Yesterday marked the opening of a new, ongoing exhibit at the Library of Congress in Washington, DC, that’s very near and dear to our hearts. Titled “Hope for America: Performers, Politics and Pop Culture,” the exhibit features such USO memorabilia as the golf club Hope swung onstage during his 1969 world tour, and the Presidential Medal of Freedom awarded that same year by Lyndon Johnson, for service to the men and women of the armed forces.
For many, that item is the penultimate symbol of Hope’s universal appeal during his five decades of supporting the Troops. “Some of the younger troops have asked me what the golf club is all about,” Stephen Colbert said during his own USO tour in 2009. “Well, it is partly an homage to Bob Hope who did USOs like this for 250 years. Good man.”
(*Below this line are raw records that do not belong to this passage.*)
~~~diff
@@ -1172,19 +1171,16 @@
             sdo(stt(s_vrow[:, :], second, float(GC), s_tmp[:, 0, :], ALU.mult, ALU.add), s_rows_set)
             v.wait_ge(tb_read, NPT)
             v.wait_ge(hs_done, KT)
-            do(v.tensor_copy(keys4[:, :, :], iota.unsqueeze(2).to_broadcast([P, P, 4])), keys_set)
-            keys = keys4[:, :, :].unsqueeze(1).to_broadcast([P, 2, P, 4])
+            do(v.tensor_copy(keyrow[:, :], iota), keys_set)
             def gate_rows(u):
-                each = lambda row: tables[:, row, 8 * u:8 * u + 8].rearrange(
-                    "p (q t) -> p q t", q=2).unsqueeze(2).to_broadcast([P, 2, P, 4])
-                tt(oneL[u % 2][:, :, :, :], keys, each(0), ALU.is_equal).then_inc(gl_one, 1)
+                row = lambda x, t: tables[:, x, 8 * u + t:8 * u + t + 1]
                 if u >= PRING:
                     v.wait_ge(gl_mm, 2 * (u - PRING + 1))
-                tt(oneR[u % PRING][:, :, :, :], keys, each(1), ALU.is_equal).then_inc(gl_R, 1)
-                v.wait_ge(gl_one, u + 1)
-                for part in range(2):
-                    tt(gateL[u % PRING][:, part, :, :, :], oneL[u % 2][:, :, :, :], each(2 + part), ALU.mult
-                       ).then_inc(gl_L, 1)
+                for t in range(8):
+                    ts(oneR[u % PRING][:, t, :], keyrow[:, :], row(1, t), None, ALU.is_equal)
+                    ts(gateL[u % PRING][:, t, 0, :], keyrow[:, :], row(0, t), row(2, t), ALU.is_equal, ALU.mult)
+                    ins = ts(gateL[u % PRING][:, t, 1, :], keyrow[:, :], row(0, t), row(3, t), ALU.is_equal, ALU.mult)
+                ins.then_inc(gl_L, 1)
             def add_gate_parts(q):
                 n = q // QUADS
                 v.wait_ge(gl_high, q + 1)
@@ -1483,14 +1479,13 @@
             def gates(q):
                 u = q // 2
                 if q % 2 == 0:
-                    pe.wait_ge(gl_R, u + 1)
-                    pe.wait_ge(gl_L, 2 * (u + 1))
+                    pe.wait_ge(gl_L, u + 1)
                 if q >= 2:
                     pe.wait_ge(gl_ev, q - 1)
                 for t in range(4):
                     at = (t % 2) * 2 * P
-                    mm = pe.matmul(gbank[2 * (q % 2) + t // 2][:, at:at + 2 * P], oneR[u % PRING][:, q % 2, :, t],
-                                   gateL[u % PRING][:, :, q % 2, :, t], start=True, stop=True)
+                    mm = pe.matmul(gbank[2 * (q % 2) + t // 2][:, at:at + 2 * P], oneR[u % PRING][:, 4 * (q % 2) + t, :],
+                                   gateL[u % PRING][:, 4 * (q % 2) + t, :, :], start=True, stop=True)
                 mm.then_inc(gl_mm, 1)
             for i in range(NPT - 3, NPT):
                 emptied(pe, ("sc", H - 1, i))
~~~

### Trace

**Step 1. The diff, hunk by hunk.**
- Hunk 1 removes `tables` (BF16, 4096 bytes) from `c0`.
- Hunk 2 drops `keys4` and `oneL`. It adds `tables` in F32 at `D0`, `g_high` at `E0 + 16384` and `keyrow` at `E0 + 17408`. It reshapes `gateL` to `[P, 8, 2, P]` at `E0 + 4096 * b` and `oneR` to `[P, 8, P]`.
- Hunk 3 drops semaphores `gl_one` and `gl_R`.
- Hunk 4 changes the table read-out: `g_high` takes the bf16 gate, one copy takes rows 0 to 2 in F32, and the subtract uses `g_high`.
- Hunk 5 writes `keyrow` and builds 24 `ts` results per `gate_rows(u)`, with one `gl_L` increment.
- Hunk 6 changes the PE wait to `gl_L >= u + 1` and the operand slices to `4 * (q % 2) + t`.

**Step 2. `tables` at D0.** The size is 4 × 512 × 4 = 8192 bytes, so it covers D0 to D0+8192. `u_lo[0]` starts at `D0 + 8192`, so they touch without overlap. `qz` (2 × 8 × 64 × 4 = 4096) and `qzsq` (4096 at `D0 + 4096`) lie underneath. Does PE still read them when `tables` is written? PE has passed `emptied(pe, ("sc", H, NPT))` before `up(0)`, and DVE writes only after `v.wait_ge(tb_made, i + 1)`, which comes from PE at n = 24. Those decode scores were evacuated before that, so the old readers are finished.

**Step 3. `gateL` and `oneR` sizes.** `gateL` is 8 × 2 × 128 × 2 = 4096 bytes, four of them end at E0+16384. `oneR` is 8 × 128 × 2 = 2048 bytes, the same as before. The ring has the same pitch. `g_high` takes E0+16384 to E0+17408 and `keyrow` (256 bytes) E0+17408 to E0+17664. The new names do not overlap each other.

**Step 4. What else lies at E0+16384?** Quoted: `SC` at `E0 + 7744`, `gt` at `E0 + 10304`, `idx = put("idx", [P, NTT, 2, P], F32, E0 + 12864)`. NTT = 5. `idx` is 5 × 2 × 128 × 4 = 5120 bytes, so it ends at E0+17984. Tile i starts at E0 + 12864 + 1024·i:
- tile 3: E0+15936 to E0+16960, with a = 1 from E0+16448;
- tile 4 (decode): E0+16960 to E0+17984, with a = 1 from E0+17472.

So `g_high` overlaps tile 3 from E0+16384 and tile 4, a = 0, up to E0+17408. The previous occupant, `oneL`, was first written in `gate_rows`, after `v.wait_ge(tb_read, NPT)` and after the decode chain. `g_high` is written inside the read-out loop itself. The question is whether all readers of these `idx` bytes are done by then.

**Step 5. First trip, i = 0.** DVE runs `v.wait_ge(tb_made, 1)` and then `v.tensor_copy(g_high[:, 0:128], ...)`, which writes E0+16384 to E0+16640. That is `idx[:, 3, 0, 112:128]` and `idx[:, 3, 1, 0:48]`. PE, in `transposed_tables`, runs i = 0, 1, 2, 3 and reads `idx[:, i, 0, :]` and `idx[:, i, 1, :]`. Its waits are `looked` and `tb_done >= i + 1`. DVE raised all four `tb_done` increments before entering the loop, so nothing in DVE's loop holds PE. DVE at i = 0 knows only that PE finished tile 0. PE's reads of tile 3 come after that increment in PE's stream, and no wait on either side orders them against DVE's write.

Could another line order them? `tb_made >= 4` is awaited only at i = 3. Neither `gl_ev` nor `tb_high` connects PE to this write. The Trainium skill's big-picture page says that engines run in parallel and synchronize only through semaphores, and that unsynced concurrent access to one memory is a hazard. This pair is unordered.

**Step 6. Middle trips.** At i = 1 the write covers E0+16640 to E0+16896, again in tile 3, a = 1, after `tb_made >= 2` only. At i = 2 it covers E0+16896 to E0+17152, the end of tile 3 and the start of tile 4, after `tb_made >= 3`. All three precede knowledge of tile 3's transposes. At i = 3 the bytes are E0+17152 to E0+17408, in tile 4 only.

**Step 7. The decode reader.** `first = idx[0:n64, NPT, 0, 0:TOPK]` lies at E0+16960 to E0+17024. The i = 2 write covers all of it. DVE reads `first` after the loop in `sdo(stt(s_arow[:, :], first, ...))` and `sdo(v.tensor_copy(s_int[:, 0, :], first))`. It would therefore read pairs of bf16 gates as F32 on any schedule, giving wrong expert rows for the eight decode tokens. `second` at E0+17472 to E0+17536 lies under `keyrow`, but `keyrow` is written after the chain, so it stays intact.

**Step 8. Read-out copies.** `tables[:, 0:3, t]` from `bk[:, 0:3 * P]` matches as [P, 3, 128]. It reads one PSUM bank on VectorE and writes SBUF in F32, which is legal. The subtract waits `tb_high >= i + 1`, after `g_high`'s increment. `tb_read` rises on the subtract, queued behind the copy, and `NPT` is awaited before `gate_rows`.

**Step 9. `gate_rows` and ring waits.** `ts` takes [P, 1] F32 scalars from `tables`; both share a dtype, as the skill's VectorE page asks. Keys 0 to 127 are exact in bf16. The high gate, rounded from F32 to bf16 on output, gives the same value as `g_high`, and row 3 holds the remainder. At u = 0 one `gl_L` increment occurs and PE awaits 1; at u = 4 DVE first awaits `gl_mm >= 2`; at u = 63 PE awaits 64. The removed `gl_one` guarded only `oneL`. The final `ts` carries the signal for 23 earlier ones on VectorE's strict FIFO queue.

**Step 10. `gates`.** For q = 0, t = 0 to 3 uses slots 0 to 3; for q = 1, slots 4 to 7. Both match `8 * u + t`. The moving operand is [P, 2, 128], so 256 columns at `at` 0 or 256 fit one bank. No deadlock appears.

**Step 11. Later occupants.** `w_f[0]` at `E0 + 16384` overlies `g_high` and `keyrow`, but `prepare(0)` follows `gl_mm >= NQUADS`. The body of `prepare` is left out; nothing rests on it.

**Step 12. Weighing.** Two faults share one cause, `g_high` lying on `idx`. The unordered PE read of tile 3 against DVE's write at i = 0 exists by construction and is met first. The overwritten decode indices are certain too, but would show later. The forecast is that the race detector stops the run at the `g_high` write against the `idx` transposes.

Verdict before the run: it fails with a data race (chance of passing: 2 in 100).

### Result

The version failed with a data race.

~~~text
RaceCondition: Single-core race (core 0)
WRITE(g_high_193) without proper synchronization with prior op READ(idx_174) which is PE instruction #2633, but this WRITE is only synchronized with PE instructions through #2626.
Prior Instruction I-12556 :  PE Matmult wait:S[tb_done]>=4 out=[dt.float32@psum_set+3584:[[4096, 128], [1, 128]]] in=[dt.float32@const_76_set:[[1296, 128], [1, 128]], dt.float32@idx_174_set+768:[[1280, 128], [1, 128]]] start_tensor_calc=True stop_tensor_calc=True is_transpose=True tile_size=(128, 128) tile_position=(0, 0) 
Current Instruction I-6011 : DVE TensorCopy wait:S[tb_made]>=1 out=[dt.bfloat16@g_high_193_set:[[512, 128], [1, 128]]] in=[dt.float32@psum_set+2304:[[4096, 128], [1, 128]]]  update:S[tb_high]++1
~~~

Colbert, in fact, kicks off the exhibit with a humorous video message, a fitting tribute since Hope’s own 85,000-page catalog of jokes is on display for the first time. Woven throughout are images and reminders of Hope’s unfailing patriotism and support of the military, no matter the circumstances.
“Hope for America” also focuses on Hope’s unique takes on politics and the culture of Washington: “There are so many congressmen and senators here,” he said to an audience gathered at the Kennedy Center Honors in 1985. “I don’t know whether to tell a joke or pass a bill.” Pause. “As if there was a difference.”
The exhibit is on long-term display in the Library of Congress's Thomas Jefferson Building, located on 1st Street SE between Independence Avenue and East Capitol Street; the events schedule can be found online. Hope (get it?) to see you there!